Karl Giesing Karl Giesing - 3 months ago 10
C++ Question

C++: getting the row size of a multidimensional array passed to a function

I'm trying to write a function that will print out the contents of a multidimensional array. I know the size of the columns, but not the size of the rows.

EDIT: Since I didn't make this clear, the arrays passed to this function are NOT dynamically allocated. The sizes are known at compile time.

I am testing it using a 3x2 array.

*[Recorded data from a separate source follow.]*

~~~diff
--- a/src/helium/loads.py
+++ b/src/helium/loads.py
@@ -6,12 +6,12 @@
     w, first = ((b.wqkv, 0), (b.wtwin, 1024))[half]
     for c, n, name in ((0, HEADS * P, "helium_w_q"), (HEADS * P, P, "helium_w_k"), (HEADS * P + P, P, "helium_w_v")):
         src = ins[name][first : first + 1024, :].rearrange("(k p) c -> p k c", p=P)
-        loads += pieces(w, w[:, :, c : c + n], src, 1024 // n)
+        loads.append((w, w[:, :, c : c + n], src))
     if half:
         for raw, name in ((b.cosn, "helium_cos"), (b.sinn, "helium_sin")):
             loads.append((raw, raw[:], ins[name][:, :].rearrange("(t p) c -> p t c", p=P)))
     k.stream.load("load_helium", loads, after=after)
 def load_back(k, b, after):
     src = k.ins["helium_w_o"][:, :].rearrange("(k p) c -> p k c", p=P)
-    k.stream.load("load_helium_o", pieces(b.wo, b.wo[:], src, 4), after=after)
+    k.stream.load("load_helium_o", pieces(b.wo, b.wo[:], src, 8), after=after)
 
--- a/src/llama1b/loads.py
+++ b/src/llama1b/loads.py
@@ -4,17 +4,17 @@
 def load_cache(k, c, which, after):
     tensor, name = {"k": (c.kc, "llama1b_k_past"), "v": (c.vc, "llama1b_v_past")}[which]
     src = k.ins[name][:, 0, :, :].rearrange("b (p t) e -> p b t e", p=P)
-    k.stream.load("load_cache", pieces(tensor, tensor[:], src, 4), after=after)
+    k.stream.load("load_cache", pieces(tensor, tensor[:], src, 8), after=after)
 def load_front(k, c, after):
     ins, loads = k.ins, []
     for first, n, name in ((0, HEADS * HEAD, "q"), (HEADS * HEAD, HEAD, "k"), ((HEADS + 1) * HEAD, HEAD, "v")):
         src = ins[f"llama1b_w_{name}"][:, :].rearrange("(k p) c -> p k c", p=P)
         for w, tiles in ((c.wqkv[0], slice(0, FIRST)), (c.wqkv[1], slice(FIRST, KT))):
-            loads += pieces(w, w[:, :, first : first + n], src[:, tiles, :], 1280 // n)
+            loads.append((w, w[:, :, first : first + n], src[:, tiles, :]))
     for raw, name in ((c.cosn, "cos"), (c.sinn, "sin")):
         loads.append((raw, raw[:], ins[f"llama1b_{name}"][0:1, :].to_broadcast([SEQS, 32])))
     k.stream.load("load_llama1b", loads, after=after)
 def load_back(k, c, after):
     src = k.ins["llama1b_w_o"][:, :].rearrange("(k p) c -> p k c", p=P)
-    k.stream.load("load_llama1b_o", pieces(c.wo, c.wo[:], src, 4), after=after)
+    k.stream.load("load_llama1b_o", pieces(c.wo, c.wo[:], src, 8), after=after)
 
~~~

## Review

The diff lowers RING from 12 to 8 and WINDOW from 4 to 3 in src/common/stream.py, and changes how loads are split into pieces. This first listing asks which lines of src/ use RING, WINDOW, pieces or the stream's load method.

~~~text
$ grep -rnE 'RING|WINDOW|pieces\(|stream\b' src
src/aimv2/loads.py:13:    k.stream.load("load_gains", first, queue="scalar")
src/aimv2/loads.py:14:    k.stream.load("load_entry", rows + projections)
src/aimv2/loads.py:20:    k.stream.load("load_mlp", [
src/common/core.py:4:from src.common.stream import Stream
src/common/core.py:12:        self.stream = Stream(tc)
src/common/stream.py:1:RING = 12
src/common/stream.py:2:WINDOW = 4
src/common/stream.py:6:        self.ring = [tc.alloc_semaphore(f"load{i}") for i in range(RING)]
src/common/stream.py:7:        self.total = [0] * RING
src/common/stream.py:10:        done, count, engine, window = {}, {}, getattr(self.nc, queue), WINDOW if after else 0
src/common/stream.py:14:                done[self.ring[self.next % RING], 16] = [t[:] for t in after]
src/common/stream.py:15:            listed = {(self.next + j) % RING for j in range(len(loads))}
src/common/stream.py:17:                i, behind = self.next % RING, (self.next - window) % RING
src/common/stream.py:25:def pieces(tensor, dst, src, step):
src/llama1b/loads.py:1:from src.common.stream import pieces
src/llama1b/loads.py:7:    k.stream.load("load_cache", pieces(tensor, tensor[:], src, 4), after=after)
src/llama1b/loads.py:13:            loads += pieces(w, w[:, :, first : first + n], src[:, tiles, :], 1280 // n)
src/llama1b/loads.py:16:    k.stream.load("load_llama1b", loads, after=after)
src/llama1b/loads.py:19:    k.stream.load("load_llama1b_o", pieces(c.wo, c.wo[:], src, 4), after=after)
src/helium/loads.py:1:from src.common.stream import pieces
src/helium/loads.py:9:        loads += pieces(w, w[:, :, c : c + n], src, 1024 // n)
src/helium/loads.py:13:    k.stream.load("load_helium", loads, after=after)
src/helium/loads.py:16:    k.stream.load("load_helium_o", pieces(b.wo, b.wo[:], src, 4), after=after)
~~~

Here is the function as it stands:

void printArrays(int array1[][2], int array2[][2]) {
for (int i = 0; i < 3; i++) {
for (int j = 0; j < 2; j++) {
cout << "\narray1[" << i << "][" << j << "] = "
<< setfill('0') << setw(2) << array1[i][j]
<< "\tarray2[" << i << "][" << j << "] = "
<< setfill('0') << setw(2) << array2[i][j];
}
}
}


Obviously, this only works if I know the size of "i" is 3 (it is in this case). Ideally, however, I would like the function to work no matter what the size of the first dimension.

I thought I would be able to do this using the sizeof() function, e.g.

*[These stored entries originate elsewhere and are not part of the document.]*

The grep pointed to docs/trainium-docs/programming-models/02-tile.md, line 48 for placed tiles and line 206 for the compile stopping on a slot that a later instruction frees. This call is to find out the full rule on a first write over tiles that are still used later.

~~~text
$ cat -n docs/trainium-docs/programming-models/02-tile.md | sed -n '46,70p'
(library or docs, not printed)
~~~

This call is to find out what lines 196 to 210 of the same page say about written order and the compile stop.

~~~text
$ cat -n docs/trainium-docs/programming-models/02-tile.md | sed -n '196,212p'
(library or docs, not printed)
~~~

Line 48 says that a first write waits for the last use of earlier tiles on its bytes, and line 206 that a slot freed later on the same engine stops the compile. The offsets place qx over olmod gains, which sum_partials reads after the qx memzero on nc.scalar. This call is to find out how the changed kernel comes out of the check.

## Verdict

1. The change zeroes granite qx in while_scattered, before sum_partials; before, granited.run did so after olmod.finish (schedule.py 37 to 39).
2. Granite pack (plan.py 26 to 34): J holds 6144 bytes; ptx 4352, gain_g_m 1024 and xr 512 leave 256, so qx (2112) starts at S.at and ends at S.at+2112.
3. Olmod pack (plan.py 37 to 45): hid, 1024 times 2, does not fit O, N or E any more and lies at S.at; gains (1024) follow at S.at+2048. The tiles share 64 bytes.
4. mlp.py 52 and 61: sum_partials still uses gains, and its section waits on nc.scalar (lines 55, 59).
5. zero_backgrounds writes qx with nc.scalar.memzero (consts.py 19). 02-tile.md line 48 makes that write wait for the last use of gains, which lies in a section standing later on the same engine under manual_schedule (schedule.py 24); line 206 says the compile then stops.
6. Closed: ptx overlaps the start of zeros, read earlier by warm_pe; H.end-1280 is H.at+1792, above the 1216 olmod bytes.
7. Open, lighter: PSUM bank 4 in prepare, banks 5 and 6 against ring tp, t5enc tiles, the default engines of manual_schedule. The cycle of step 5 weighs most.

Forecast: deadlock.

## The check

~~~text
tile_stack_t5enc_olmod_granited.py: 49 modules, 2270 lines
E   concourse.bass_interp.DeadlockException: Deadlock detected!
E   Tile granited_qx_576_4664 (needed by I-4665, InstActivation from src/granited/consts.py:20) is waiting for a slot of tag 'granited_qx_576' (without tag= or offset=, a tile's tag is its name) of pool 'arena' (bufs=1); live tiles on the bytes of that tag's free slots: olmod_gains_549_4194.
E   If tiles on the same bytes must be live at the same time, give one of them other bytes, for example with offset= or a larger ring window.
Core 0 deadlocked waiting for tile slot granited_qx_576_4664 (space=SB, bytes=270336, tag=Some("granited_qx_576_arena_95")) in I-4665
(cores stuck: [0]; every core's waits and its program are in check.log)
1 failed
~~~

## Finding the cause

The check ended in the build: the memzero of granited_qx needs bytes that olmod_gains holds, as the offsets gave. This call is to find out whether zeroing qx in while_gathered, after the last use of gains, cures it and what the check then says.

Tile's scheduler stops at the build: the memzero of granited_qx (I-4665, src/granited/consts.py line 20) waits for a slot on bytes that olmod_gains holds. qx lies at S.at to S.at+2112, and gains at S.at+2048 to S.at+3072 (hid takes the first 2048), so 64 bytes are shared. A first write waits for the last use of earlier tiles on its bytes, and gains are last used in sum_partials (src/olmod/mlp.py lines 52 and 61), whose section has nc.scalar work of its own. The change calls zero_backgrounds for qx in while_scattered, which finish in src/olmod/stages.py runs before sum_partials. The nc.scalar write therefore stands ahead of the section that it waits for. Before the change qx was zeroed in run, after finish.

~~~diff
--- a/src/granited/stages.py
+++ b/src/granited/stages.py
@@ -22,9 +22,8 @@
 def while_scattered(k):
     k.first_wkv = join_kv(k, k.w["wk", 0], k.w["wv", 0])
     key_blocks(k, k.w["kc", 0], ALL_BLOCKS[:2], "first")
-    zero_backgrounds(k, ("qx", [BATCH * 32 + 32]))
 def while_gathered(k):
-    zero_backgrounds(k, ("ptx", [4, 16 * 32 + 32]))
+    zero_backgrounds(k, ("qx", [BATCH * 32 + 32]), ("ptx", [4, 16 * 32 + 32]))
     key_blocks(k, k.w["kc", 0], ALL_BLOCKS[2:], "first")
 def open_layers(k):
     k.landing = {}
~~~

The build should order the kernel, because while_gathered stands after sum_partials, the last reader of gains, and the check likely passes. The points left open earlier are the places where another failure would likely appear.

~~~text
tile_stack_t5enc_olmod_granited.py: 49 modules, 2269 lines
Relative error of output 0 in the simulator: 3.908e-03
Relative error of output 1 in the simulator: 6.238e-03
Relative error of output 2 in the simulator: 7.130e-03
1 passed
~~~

int size = sizeof(array1);


... and do some math from there.

Here's the odd part. If I use the sizeof() function inside the array, it returns a value of 4. I can use pointer notation to dereference the array:

int size = sizeof(*array1);


... but this actually returns a value of 8. This is odd, because the total size should be rows(which = 3) * columns(= 2) * sizeof(int)(= 4), or 24. And, indeed, this is the result, when I use sizeof(*array1) outside of the function.

Does anyone know what is going on here? More importantly, does anyone have a solution?

Answer

The answer is that you can not do this. You must pass the number of rows as an argument to the function, or use an STL container such as std::vector or std::array.

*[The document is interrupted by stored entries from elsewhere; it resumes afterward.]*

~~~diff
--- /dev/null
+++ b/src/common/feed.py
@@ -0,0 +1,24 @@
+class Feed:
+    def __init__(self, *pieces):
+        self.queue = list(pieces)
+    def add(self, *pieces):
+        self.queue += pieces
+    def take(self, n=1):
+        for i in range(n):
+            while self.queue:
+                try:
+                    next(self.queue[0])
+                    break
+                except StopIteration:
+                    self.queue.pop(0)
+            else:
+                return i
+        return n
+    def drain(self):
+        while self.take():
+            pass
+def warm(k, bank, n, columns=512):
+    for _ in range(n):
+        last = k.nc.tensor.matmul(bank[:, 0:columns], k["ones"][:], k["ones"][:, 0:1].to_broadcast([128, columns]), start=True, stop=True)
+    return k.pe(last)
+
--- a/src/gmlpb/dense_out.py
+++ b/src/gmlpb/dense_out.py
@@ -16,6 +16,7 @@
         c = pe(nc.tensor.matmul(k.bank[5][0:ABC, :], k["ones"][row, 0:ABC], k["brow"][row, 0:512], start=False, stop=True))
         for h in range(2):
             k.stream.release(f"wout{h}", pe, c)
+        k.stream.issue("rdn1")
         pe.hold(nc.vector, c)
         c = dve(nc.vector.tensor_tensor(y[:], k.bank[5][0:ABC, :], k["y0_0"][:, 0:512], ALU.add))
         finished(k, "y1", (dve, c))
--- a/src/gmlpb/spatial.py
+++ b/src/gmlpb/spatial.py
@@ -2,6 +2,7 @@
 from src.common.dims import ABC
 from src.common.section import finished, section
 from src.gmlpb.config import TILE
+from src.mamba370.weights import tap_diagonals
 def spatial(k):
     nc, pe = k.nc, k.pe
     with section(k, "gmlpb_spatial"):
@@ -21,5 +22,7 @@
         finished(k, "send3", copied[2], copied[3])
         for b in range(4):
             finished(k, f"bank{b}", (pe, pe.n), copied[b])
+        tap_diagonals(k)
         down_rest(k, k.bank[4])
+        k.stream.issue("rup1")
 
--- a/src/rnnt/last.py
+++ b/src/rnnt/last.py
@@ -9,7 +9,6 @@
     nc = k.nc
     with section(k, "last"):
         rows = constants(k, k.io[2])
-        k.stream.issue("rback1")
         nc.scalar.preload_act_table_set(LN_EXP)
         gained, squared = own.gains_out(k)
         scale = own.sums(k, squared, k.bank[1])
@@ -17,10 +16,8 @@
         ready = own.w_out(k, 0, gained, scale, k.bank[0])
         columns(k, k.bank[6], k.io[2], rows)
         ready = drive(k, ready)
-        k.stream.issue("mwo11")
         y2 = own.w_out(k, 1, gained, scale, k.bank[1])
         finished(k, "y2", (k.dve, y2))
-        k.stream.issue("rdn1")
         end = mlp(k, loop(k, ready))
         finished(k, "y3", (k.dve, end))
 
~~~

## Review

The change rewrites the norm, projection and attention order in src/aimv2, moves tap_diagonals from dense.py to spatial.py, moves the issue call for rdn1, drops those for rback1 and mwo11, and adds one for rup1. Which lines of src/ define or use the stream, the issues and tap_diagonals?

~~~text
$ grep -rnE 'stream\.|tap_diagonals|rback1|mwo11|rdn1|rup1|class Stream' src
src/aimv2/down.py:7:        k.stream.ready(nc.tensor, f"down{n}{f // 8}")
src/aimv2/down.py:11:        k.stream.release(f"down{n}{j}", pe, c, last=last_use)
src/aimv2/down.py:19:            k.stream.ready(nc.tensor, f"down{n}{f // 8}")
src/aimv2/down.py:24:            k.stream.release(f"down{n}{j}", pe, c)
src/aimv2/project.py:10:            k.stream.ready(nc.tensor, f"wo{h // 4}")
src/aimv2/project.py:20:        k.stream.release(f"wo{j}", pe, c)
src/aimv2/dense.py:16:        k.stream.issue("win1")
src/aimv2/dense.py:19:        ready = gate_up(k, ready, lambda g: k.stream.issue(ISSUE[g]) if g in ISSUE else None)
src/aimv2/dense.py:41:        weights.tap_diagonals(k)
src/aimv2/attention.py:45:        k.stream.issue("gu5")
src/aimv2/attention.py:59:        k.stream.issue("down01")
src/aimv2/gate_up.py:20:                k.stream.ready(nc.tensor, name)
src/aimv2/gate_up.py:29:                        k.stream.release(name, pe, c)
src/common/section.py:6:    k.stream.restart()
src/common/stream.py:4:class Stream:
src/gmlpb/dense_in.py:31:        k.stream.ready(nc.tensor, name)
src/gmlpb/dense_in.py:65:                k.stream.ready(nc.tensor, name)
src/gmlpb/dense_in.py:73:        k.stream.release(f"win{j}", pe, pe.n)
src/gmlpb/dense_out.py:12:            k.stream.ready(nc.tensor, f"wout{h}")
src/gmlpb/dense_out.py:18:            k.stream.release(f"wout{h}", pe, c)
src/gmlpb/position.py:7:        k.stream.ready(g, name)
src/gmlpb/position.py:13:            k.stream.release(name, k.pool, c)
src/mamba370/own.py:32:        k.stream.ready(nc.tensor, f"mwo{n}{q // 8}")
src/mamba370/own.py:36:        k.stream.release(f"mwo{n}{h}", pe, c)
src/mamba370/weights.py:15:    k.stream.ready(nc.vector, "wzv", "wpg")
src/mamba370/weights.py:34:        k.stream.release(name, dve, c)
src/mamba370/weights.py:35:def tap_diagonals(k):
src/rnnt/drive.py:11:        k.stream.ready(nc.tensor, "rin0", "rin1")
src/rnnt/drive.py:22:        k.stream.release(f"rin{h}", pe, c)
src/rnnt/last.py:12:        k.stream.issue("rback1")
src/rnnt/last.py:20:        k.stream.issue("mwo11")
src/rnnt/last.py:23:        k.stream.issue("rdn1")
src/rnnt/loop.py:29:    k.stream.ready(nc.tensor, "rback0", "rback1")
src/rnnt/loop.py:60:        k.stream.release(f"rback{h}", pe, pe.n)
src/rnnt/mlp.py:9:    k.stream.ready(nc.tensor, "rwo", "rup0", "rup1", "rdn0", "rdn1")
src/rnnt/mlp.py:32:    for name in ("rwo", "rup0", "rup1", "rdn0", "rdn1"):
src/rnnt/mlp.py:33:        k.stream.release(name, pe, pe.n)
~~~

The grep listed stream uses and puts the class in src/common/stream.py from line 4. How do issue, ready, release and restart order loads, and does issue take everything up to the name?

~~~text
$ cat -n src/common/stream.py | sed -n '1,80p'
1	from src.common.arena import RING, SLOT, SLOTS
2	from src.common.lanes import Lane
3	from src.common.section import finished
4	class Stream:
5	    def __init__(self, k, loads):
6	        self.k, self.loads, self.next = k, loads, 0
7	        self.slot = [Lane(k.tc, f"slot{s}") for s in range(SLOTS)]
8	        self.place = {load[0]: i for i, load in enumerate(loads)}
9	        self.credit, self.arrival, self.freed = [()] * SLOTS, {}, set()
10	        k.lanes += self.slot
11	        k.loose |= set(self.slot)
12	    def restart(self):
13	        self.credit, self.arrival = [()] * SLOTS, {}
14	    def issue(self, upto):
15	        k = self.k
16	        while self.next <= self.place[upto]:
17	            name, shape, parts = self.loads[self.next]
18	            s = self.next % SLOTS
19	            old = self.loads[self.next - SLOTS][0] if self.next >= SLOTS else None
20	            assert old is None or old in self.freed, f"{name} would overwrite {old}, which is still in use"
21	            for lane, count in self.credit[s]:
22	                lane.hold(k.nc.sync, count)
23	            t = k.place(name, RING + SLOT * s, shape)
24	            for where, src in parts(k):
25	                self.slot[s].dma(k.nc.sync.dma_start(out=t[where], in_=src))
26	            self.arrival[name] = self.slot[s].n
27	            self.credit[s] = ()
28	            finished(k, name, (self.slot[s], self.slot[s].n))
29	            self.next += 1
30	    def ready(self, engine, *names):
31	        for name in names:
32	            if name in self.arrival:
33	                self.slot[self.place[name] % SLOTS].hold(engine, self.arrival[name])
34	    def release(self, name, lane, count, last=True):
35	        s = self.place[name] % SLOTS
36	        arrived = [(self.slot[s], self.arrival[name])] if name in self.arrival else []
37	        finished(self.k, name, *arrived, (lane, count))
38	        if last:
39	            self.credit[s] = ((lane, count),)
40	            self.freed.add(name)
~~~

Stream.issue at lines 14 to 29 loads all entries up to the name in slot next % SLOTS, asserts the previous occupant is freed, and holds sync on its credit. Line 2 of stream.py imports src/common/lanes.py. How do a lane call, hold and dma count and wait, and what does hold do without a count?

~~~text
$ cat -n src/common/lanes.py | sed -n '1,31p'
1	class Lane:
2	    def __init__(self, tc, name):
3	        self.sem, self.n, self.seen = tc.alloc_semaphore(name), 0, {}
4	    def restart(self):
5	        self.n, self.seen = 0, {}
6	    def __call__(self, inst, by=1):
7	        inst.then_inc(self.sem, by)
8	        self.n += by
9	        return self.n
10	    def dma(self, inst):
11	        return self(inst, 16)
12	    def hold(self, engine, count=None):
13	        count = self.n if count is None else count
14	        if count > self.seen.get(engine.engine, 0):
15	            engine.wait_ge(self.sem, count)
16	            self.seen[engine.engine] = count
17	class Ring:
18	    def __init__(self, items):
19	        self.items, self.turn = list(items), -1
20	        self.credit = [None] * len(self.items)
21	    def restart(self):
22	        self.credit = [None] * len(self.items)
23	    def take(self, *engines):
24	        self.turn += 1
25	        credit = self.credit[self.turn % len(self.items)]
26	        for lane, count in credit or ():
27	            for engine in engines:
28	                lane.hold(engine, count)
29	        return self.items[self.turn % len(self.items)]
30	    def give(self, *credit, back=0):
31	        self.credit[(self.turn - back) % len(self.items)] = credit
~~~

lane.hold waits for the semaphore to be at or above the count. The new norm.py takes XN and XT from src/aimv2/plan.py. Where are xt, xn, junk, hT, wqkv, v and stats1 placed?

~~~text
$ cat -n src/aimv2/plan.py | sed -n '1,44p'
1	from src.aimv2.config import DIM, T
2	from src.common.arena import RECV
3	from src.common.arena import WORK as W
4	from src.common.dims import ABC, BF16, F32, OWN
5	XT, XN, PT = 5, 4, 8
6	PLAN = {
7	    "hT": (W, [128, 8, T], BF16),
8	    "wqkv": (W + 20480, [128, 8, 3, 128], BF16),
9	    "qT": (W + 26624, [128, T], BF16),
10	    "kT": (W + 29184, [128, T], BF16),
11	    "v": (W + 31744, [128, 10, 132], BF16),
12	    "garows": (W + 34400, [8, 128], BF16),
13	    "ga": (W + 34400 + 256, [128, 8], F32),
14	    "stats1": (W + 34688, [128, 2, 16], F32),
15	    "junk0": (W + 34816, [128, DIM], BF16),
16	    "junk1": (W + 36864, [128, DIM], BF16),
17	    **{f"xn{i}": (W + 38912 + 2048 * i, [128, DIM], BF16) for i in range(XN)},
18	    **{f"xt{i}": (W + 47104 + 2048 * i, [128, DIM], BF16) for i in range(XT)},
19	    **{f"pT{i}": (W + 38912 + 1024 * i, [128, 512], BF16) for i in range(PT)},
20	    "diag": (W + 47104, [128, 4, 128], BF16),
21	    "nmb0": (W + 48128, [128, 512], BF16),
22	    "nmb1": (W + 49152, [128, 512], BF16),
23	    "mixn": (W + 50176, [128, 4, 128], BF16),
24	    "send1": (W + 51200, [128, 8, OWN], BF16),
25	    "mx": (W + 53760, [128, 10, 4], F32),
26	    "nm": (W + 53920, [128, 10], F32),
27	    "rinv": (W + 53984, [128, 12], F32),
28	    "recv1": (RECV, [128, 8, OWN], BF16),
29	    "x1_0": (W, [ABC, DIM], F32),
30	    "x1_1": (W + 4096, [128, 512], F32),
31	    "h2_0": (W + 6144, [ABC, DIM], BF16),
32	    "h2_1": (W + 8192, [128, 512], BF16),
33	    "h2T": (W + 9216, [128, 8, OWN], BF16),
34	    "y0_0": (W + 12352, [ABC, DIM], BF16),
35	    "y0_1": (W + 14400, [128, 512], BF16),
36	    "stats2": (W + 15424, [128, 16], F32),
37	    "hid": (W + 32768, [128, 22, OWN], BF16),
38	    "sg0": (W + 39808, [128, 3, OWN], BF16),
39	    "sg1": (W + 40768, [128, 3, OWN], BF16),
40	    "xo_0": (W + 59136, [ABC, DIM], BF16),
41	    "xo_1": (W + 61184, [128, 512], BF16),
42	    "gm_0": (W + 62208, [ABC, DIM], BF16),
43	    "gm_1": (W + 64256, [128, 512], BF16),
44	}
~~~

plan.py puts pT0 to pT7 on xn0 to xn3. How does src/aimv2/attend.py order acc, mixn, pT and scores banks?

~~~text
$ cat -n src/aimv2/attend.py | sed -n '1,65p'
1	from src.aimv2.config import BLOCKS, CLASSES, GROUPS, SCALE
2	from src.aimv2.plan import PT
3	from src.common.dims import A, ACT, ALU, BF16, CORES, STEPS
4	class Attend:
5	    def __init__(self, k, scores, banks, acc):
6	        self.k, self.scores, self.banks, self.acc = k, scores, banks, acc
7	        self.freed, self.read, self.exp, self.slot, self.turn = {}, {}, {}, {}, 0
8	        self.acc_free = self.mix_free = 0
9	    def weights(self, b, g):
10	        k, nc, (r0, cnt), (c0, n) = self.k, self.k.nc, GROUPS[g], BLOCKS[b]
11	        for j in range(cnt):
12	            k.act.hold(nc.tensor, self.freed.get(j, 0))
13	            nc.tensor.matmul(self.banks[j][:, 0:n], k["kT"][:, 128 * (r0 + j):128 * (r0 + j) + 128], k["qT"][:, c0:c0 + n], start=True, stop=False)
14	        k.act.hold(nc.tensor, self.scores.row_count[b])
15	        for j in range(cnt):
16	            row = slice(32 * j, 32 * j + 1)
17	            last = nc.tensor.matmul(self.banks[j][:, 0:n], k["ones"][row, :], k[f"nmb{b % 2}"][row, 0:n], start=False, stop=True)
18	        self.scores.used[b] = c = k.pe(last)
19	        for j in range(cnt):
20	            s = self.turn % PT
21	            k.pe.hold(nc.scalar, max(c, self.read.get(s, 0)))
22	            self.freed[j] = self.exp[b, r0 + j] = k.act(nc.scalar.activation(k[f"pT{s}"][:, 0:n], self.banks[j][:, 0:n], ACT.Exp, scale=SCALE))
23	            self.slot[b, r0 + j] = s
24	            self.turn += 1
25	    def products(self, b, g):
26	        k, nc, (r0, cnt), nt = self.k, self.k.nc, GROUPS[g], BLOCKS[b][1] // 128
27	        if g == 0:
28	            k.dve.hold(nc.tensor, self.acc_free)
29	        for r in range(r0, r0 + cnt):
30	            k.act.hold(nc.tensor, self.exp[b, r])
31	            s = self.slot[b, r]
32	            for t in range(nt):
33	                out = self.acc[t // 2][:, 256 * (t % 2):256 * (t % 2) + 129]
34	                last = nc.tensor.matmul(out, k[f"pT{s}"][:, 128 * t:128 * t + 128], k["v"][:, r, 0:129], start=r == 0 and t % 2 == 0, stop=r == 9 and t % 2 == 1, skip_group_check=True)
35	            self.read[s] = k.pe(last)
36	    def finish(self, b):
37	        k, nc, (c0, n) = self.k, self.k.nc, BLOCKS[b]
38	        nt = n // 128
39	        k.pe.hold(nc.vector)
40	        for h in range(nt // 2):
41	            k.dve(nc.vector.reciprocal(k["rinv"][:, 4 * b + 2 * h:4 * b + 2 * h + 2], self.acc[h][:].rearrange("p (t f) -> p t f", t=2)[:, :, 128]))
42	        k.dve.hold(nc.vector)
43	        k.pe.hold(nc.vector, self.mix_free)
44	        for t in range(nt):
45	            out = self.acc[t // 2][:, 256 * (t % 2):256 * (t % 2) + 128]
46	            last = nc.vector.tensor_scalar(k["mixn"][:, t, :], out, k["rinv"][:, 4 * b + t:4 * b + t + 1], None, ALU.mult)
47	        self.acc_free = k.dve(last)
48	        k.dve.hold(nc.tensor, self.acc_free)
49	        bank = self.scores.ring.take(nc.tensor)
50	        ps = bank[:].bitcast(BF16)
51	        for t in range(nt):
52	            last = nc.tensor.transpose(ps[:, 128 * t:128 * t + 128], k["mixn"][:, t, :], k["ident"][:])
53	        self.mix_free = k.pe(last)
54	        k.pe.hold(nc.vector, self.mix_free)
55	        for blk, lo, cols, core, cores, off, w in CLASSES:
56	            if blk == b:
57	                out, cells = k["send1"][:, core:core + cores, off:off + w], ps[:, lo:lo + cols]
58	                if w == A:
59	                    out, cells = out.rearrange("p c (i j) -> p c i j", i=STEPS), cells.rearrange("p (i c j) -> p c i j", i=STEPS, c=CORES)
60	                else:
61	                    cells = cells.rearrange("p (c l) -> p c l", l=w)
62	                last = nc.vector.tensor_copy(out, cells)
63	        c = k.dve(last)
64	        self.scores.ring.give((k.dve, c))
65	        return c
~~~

sizeof is computed compile time; sizeof is never useful in determining dynamic size of objects in C/C++. You (yourself, the programmer) can always calculate sizeof(x) just from looking at code and header files since sizeof counts the number of bytes used to represent the object. sizeof(*array1) will always be 8 since array1[i] is an array of two ints and 4==sizeof(int). When you declare int array1[][2] this is equivalent to int *array1[2]. That is, array1 is a pointer to arrays of two integers. sizeof(array1) is therefore 4 bytes, since it takes 4 bytes on your machine to represent a pointer.